Citizenship & Commitment.

“The Raven” is one of the most famous poems by American author Edgar Allan Poe, but its also one of his darkest, and for a good reason.
The values we were set to compare with this story were citizenship and commitment, and I genuinely feel like citizenship doesn't have anything to do with this poem, mainly because the topics that are chosen for this poem don't have anything to do with citizenship or what citizenship stands for, and also because we don’t really know the place where the speaker lives, and we also don’t know what or how strong are his feelings for the place he lives in, or if he’s ever been interested in the health and progress of town, or city, or country, the information is just plainly not available for our discussion or even present enough so that we can deduct it, and even if we only had even the name of the place in which the speaker lived, the poem presents us with far more important and relevant topics that would probably overshadow everything we could say about how the speaker feels about the place where he lives.
Commitment is a different story, because commitment is one of the values that are needed for a person to have a good relationship with another person, and in this story we see that the speaker held a very dear relationship with his lover, Lenore, who sadly has passed away, and obviously left the speaker with a clear toll on his emotions and probably his mental health too.  So, from this we can infer that in the relationship that the speaker and Lenore had, there was probably some commitment, even from one of the sides, or even both; we could support this argument in the fact that since Lenore had a really big impact on the speaker’s life, they must have had a relationship that included some sort of form of commitment, and even if it did not, the speaker still feels some sense of this value even after Lenore’s passing, because she affected his life in such a deep and meaningful way that the speaker still thinks about her, talks about her, worries about her, and still looks toward meeting her again some day.

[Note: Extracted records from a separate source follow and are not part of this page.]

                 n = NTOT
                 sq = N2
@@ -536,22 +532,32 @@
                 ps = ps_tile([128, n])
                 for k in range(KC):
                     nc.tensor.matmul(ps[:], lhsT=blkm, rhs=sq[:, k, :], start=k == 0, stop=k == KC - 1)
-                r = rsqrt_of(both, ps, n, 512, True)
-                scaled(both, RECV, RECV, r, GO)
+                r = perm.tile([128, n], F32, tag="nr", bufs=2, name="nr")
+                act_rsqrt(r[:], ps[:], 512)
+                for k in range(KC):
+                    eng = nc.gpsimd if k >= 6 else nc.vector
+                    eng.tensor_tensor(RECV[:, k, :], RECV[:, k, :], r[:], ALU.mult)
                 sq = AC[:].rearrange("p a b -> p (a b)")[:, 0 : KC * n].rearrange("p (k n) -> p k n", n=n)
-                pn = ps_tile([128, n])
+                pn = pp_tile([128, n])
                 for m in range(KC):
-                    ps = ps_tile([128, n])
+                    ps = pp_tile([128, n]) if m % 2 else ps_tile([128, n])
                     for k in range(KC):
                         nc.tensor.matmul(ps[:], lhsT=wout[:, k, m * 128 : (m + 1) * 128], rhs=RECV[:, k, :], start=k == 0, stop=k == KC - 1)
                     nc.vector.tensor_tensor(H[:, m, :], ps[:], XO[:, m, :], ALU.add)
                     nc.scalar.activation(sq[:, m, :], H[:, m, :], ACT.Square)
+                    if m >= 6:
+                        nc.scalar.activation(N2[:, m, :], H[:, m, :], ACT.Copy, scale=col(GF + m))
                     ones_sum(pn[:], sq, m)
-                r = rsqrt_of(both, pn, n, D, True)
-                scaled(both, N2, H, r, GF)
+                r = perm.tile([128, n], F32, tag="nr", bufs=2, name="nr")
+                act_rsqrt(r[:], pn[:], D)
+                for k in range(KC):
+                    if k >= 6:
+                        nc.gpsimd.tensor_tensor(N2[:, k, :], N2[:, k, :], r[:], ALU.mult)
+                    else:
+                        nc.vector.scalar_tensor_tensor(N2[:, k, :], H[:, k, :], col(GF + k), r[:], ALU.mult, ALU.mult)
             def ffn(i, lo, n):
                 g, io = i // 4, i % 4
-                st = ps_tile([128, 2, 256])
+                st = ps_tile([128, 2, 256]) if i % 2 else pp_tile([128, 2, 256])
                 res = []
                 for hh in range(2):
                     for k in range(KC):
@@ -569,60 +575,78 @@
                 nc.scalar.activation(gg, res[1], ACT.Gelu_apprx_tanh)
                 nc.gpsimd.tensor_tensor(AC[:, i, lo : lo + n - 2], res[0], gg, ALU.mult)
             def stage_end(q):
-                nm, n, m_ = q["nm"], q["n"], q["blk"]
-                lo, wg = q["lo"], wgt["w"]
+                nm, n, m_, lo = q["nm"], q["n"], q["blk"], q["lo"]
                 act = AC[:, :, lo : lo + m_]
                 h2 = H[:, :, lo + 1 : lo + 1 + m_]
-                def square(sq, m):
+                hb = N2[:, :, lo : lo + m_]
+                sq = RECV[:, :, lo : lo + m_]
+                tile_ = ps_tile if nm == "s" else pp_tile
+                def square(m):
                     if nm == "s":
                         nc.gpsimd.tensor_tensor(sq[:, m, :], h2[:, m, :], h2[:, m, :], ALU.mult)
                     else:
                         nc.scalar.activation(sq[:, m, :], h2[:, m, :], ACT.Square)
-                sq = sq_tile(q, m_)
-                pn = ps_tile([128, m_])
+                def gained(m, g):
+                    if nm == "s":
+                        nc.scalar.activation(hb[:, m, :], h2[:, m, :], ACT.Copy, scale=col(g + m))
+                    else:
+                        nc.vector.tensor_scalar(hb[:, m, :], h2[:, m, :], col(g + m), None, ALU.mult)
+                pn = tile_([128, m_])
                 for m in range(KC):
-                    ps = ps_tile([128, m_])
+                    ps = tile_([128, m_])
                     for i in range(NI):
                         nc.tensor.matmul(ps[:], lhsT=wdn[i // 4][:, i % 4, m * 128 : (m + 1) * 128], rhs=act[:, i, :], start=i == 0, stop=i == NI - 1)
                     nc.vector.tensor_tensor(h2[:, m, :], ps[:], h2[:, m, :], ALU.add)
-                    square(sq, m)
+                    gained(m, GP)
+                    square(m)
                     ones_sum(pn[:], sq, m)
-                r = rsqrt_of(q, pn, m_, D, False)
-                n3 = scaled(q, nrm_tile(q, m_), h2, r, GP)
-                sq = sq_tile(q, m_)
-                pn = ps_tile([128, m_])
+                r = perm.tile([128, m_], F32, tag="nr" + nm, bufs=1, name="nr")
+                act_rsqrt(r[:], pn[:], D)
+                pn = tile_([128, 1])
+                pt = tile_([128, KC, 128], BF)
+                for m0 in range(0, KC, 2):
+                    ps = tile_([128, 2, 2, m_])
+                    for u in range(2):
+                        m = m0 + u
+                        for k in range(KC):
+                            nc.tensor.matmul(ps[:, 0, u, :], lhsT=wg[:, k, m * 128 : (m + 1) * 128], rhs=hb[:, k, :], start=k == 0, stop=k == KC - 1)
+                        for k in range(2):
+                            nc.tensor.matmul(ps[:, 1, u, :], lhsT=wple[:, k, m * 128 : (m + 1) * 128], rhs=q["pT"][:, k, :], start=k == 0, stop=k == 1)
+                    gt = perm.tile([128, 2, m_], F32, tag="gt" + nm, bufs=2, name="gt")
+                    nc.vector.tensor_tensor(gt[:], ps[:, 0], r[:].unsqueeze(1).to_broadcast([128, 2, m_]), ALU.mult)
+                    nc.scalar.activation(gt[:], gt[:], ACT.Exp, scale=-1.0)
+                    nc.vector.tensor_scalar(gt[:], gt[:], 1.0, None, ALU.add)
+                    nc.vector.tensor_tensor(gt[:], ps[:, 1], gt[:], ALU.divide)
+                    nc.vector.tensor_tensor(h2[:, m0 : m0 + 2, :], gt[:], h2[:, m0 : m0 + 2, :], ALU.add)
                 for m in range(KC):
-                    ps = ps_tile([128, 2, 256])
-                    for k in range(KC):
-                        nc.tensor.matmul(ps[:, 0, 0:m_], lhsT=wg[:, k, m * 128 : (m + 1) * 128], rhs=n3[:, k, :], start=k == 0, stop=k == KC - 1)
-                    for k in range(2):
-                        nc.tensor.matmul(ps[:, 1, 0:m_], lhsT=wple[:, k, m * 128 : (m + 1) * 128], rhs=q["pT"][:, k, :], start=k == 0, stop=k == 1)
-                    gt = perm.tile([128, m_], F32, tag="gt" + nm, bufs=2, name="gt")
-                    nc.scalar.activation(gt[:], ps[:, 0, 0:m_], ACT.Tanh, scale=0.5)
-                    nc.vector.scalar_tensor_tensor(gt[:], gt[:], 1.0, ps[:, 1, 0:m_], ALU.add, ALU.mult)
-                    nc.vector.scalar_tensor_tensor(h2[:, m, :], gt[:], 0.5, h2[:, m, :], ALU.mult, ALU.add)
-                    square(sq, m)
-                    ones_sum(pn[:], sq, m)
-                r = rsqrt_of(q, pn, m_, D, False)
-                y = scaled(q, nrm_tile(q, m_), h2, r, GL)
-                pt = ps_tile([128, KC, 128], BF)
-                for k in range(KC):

We could also try to compare this value to other events on this story, like how the raven “committed” itself to the speaker, and how he would not leave his side, or his chamber; at least that is what the speaker believes of the raven, since he believes the raven responded that it shall not leave, even when the speaker demands the bird to exit his house, after the speaker got incredibly mad at the bird.

Talking more about this two values (specially citizenship) and how I found them in the poem would probably be forcing them too much on a poem that just doesn’t display this kind of characteristics that much, but rather decides to take on the topics of obsession and guilt, and death (ones which are displayed in a great manner in the poem, by the way) and many other things that stray very far away from what the two values presented mean, citizenship more than commitment, though.


In my opinion a different set of values would have provided me with more material to make a deeper and more meaningful connection with the poem, who itself has a  very closed group of topics but from whom we can infer many other values discovered upon reflection, yet the value of commitment gave an opportunity to explore beyond to the relationship that the speaker might have held with Lenore, a relationship that was incredibly crucial to this poem.